Darius Marshall finished his sophomore campaign with 224 rushes for 1,099 yards and 5 touchdowns, 16 receptions for 98 yards, and 30 kick returns for 790 yards - a total of 1,987 all-purpose yards (165.2 yards per game).

===College statistics===

|  |  |  | Rushing |  |  |  |  | Fumbles |  | Receiving |  |  |  |  |
|---|---|---|---|---|---|---|---|---|---|---|---|---|---|---|
| Year | Team | G | Att | Yards | AVG | LNG | TD | FUM | LOST | Rec | Yards | Y/R | TD | LNG |
| 2007 | Marshall | 12 | 123 | 631 | 5.1 | 34 | 3 |  |  | 14 | 119 | 8.5 | 0 | 32 |
| 2008 | Marshall | 12 | 224 | 1,099 | 4.9 | 61 | 5 |  |  | 16 | 98 | 6.1 | 0 | 16 |
| 2009 | Marshall | 10 | 227 | 1,131 | 5.0 | 80 | 11 |  |  | 12 | 27 | 2.3 | 0 | 7 |
| Total |  | 34 | 574 | 2,861 | 5.0 | 80 | 19 |  |  | 42 | 244 | 5.8 | 0 | 32 |

==Professional career==

===NFL draft===
On January 11, 2010, ESPN college football writer Joe Schad reported that Marshall would forgo his senior season and declare himself eligible for the 2010 NFL draft.
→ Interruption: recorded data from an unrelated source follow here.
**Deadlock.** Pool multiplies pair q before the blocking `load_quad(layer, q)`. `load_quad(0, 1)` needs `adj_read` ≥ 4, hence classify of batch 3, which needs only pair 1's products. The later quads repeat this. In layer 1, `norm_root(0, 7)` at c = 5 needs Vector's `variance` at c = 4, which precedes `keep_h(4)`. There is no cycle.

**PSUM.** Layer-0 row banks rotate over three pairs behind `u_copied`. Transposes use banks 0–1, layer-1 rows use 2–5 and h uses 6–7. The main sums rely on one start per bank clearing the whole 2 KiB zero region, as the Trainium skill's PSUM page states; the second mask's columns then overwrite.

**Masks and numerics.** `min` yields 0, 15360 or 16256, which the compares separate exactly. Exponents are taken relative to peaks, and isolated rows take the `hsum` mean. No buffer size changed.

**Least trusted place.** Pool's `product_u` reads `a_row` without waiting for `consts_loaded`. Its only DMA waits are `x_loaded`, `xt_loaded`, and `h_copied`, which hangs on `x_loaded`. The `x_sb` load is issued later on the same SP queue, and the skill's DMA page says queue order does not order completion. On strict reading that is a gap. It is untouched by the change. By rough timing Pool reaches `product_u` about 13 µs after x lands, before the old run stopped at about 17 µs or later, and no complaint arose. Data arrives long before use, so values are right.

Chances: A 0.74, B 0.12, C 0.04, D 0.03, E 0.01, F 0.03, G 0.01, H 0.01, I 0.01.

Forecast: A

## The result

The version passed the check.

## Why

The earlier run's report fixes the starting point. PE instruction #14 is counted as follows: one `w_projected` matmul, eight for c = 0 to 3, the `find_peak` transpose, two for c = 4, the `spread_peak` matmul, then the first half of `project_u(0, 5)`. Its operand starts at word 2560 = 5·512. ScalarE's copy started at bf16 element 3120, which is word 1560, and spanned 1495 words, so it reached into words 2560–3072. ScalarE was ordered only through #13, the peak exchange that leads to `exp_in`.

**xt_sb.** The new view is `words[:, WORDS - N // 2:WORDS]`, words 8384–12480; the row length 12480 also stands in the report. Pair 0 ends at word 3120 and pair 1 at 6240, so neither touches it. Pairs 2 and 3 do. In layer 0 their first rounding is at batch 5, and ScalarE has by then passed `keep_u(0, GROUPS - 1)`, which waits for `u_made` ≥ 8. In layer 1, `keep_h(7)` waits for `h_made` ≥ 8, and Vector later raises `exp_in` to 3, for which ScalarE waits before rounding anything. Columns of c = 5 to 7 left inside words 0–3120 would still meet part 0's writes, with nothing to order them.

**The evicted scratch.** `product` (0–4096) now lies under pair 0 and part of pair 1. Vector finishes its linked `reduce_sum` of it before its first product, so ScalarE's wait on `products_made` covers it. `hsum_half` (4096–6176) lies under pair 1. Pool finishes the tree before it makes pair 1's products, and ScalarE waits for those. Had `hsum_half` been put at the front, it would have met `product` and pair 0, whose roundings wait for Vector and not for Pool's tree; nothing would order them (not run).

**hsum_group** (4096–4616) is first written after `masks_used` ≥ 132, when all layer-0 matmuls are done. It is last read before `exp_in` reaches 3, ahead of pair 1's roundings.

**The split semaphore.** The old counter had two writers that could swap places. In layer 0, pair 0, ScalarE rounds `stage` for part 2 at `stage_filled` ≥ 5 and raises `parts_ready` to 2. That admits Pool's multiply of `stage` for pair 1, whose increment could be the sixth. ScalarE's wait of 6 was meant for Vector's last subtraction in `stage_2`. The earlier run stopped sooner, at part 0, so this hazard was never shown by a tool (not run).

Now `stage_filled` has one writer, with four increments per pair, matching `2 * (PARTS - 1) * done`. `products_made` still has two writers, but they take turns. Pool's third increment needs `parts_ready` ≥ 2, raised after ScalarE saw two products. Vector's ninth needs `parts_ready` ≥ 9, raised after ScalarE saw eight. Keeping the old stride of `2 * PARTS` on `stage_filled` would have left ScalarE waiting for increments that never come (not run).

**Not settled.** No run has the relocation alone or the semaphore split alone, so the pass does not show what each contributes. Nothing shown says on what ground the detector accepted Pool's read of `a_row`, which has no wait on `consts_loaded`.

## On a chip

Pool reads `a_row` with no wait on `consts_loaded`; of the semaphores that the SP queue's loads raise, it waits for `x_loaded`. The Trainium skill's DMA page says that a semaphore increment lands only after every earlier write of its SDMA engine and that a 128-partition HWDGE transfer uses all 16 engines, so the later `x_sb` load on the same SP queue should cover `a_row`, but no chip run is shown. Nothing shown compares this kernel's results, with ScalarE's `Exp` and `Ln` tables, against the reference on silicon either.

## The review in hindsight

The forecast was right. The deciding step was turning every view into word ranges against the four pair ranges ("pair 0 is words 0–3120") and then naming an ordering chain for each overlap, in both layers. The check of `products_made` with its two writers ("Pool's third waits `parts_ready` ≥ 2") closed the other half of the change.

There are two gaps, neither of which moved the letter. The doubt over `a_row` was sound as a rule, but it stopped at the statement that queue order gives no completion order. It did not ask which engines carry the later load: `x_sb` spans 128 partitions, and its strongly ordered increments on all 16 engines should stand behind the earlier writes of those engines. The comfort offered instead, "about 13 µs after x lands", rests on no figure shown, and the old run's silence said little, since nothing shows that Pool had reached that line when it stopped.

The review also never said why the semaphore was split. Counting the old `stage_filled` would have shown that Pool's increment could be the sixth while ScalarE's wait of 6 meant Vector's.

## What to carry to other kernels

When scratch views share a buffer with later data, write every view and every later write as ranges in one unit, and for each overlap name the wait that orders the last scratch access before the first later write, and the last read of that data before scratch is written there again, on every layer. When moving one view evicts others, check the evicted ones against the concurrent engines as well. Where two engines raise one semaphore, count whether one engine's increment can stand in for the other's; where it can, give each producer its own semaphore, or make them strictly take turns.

Marshall departs with the seventh-best career rushing total (2,857 yards) in Thundering Herd history. Despite having 1,131 yards and 11 touchdowns in his junior season, Marshall was projected to be a late round pick.

===New Mexico Stars===
In 2012, Marshall signed with the New Mexico Stars of the Indoor Football League. He was released in April after an altercation.

==Legal troubles==
In May 2009, Darius Marshall was suspended for the 2009 season opener after being arrested on drug charges with former Thundering Herd teammate DeQuan Bembry. Initially they were charged with possession with intent to deliver, an officer at Western Regional Jail said they both were being held there on $20,000 bond. At a preliminary hearing, later in the month, the felony charges against the Marshall and Bembry were dropped and replaced with misdemeanor marijuana possession of under 15 grams. In April 2012, Marshall was again in trouble with the law, as he was arrested and charged with assault after an altercation that took place after an Indoor Football League game between the New Mexico Stars and the Wyoming Cavalry.